## TASK INSTRUCTIONS
Please retype all of the following entries exactly.

## DATA IN THIS EXERCISE

|---|

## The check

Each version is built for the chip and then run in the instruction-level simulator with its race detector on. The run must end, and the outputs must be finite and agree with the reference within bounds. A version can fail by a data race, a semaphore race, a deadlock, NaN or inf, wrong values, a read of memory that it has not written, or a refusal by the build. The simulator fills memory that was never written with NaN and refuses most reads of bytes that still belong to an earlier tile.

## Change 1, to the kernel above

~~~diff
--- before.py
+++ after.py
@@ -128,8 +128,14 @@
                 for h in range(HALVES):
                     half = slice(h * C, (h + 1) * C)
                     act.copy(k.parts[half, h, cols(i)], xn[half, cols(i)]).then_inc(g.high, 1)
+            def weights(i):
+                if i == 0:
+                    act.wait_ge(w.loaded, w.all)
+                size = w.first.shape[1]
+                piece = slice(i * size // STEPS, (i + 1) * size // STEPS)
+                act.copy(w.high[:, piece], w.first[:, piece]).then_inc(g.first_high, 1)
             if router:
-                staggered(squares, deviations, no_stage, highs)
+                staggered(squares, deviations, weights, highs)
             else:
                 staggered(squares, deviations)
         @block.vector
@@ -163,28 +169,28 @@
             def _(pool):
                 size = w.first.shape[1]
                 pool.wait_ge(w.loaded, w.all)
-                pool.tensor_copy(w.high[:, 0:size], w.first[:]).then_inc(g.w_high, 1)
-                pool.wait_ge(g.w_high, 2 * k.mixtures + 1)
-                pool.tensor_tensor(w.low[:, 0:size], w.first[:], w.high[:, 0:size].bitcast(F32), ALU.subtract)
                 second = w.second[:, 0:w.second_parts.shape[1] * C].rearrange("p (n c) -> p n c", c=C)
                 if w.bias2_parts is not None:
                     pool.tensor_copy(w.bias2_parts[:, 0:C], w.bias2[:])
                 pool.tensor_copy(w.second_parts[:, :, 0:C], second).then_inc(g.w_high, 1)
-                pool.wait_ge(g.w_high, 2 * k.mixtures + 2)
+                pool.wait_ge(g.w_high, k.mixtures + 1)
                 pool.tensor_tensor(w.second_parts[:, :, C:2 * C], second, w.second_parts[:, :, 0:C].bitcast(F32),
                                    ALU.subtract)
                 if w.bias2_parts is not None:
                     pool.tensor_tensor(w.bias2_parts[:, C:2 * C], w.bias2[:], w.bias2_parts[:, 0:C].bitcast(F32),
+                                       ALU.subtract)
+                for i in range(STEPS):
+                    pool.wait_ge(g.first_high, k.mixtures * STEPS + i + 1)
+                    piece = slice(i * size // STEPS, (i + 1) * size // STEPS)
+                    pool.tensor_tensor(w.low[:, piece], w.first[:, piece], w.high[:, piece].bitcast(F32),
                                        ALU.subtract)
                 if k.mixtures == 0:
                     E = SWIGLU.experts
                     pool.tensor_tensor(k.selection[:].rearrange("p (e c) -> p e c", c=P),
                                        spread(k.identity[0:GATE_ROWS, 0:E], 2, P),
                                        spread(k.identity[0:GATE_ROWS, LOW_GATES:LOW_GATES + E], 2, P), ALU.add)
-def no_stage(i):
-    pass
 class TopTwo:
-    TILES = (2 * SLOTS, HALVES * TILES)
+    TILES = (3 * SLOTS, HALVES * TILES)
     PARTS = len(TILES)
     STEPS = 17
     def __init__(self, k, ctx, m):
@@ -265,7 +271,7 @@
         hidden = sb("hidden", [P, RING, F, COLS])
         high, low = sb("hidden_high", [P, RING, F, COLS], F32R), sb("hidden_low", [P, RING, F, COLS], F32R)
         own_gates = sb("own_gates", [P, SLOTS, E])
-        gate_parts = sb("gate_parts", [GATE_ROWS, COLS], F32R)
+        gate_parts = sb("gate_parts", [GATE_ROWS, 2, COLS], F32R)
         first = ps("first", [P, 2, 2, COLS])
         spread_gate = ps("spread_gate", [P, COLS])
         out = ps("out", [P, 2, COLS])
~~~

|---|

## TASK RESPONSE
## The check

Each version is built for the chip and then run in the instruction-level simulator with its race detector on. The run must end, and the outputs must be finite and agree with the reference within bounds. A version can fail by a data race, a semaphore race, a deadlock, NaN or inf, wrong values, a read of memory that it has not written, or a refusal by the build. The simulator fills memory that was never written with NaN and refuses most reads of bytes that still belong to an earlier tile.

## Change 1, to the kernel above

~~~diff
--- before.py
+++ after.py
@@ -128,8 +128,14 @@
                 for h in range(HALVES):
                     half = slice(h * C, (h + 1) * C)
                     act.copy(k.parts[half, h, cols(i)], xn[half, cols(i)]).then_inc(g.high, 1)
+            def weights(i):
+                if i == 0:
+                    act.wait_ge(w.loaded, w.all)
+                size = w.first.shape[1]
+                piece = slice(i * size // STEPS, (i + 1) * size // STEPS)
+                act.copy(w.high[:, piece], w.first[:, piece]).then_inc(g.first_high, 1)
             if router:
-                staggered(squares, deviations, no_stage, highs)
+                staggered(squares, deviations, weights, highs)
             else:
                 staggered(squares, deviations)
         @block.vector
@@ -163,28 +169,28 @@
             def _(pool):
                 size = w.first.shape[1]
                 pool.wait_ge(w.loaded, w.all)
-                pool.tensor_copy(w.high[:, 0:size], w.first[:]).then_inc(g.w_high, 1)
-                pool.wait_ge(g.w_high, 2 * k.mixtures + 1)
-                pool.tensor_tensor(w.low[:, 0:size], w.first[:], w.high[:, 0:size].bitcast(F32), ALU.subtract)
                 second = w.second[:, 0:w.second_parts.shape[1] * C].rearrange("p (n c) -> p n c", c=C)
                 if w.bias2_parts is not None:
                     pool.tensor_copy(w.bias2_parts[:, 0:C], w.bias2[:])
                 pool.tensor_copy(w.second_parts[:, :, 0:C], second).then_inc(g.w_high, 1)
-                pool.wait_ge(g.w_high, 2 * k.mixtures + 2)
+                pool.wait_ge(g.w_high, k.mixtures + 1)
                 pool.tensor_tensor(w.second_parts[:, :, C:2 * C], second, w.second_parts[:, :, 0:C].bitcast(F32),
                                    ALU.subtract)
                 if w.bias2_parts is not None:
                     pool.tensor_tensor(w.bias2_parts[:, C:2 * C], w.bias2[:], w.bias2_parts[:, 0:C].bitcast(F32),
+                                       ALU.subtract)
+                for i in range(STEPS):
+                    pool.wait_ge(g.first_high, k.mixtures * STEPS + i + 1)
+                    piece = slice(i * size // STEPS, (i + 1) * size // STEPS)
+                    pool.tensor_tensor(w.low[:, piece], w.first[:, piece], w.high[:, piece].bitcast(F32),
                                        ALU.subtract)
                 if k.mixtures == 0:
                     E = SWIGLU.experts
                     pool.tensor_tensor(k.selection[:].rearrange("p (e c) -> p e c", c=P),
                                        spread(k.identity[0:GATE_ROWS, 0:E], 2, P),
                                        spread(k.identity[0:GATE_ROWS, LOW_GATES:LOW_GATES + E], 2, P), ALU.add)
-def no_stage(i):
-    pass
 class TopTwo:
-    TILES = (2 * SLOTS, HALVES * TILES)
+    TILES = (3 * SLOTS, HALVES * TILES)
     PARTS = len(TILES)
     STEPS = 17
     def __init__(self, k, ctx, m):
@@ -265,7 +271,7 @@
         hidden = sb("hidden", [P, RING, F, COLS])
         high, low = sb("hidden_high", [P, RING, F, COLS], F32R), sb("hidden_low", [P, RING, F, COLS], F32R)
         own_gates = sb("own_gates", [P, SLOTS, E])
-        gate_parts = sb("gate_parts", [GATE_ROWS, COLS], F32R)
+        gate_parts = sb("gate_parts", [GATE_ROWS, 2, COLS], F32R)
         first = ps("first", [P, 2, 2, COLS])
         spread_gate = ps("spread_gate", [P, COLS])
         out = ps("out", [P, 2, COLS])
~~~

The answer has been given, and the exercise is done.